Thursday, November 15, 2007

A Masterpiece From A Master

I just saw the new Brian Di Palma Film "Redacted".
http://imdb.com/title/tt0937237/

It will be released in theaters tomorrow.

Wow, I have enjoyed his work, on and off, over the years, but I was totally blown away by this.

You have to watch the movie all the way through, don't leave the theater for some popcorn, the ending is the payoff, and so disturbing that I am shaking a half hour after it ended.

Di Palma made his name in thrillers, a la Hitchcock, or a Stanley Kubrick, in films like Body Double, Scarface, Dressed to kill.

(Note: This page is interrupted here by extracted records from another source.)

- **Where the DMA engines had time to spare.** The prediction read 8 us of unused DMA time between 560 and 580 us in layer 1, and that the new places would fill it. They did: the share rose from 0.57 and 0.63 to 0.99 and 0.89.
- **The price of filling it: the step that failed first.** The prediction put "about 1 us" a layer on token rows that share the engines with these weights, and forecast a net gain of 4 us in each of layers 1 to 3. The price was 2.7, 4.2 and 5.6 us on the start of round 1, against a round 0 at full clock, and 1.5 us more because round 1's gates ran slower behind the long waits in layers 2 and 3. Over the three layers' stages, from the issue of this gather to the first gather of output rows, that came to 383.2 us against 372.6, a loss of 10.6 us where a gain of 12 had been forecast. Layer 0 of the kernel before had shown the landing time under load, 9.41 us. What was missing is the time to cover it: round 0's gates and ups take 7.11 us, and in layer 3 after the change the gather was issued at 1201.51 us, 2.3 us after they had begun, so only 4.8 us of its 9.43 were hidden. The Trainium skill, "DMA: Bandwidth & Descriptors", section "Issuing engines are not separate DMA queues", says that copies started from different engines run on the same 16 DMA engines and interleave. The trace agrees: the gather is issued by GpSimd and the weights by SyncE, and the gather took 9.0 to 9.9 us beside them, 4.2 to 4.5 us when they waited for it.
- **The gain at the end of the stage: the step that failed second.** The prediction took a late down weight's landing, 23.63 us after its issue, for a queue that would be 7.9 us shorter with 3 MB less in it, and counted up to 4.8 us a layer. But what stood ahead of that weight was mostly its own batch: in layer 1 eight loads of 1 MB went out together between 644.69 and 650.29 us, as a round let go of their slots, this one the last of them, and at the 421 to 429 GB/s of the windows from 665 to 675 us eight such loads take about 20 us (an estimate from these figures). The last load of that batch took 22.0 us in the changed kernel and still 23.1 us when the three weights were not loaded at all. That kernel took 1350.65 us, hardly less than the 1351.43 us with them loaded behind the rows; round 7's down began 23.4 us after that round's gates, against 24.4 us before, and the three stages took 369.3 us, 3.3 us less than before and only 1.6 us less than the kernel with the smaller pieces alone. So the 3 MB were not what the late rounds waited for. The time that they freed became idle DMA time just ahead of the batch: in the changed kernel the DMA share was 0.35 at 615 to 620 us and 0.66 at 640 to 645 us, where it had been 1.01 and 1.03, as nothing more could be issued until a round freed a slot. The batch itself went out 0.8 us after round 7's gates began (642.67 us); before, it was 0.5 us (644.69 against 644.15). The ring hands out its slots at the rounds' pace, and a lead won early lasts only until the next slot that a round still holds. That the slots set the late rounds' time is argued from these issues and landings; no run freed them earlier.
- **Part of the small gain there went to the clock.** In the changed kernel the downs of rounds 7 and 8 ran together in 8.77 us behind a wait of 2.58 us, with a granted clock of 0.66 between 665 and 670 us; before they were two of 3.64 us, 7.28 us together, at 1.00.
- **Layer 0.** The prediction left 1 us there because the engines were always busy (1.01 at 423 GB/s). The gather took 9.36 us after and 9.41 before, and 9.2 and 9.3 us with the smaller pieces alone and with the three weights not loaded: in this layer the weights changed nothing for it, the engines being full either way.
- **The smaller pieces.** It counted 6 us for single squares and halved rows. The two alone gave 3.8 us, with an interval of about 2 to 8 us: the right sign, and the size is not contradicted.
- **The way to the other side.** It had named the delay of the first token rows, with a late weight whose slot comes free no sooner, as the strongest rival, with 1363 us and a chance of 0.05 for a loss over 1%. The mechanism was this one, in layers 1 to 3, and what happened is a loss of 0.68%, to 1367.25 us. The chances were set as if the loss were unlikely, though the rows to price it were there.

He's an older man now and this film may very well be one of his greatest and Di Palma both wrote and directed this film. Based entirely on actual accounts of this horrific event in Iraq, the film is directed and shot in a way that starts out as if it were the video diary of one of the platoon members of this ill-fated bunch of marines. No Hollywood special effects, none of the glitz and glamor of "Scarface", or "The Untouchables".

It almost feels like a home made movie, with bits of news footage, roving at times to footage shot through security cameras. A fly on the wall, voyeuristic view in all in it's graininess. Clips from web pages integrate into the film, a French documentary, scenes that look like news footage, are woven together into a tapestry that is both unique, inventive and highly creative. A further testament to the brilliance of this director. no one has done this, and all who follow (and they will follow) can only aspire to this level of mastery of the film image, he has reinvented the genre and set the bar high indeed.

The casting is inspired and all turn in award winning performances. No big Hollywood names but accomplished actors doing what actors are suppose to do.

The score reminded me of Kubrick in Clockwork Orange or Eyes Wide Shut, almost like a funeral dirge, repetitive and morose, but it completes the perfection that is "Redacted".
As the film crescendos so does the score and the effect is nothing less than brilliant.

The ending is so powerful that you must take your hat off to this master. Very few are the films where I can say I would not change a single frame, this is one of them. Throughout the movie the approach seems almost too simple, and somewhat unsophisticated by hollywood standards, until you get to the very last shot, only then do you realize the brilliance of what he has done.


The anti-war theme is not new to Di Palma, he did his 'Viet Nam" piece in "Casualties of War" with Sean Penn and Michael J Fox (similar themes)(http://imdb.com/title/tt0097027/). But that was 1989, many years after the end of the war, and after Kubrick had done Full Metal Jacket in 1987, and others had treated the subject.

But this war is still raging, and this film may well define it.

Don't miss it. Watch the whole film until the very end.

I promise you an extraordinary emotional experience.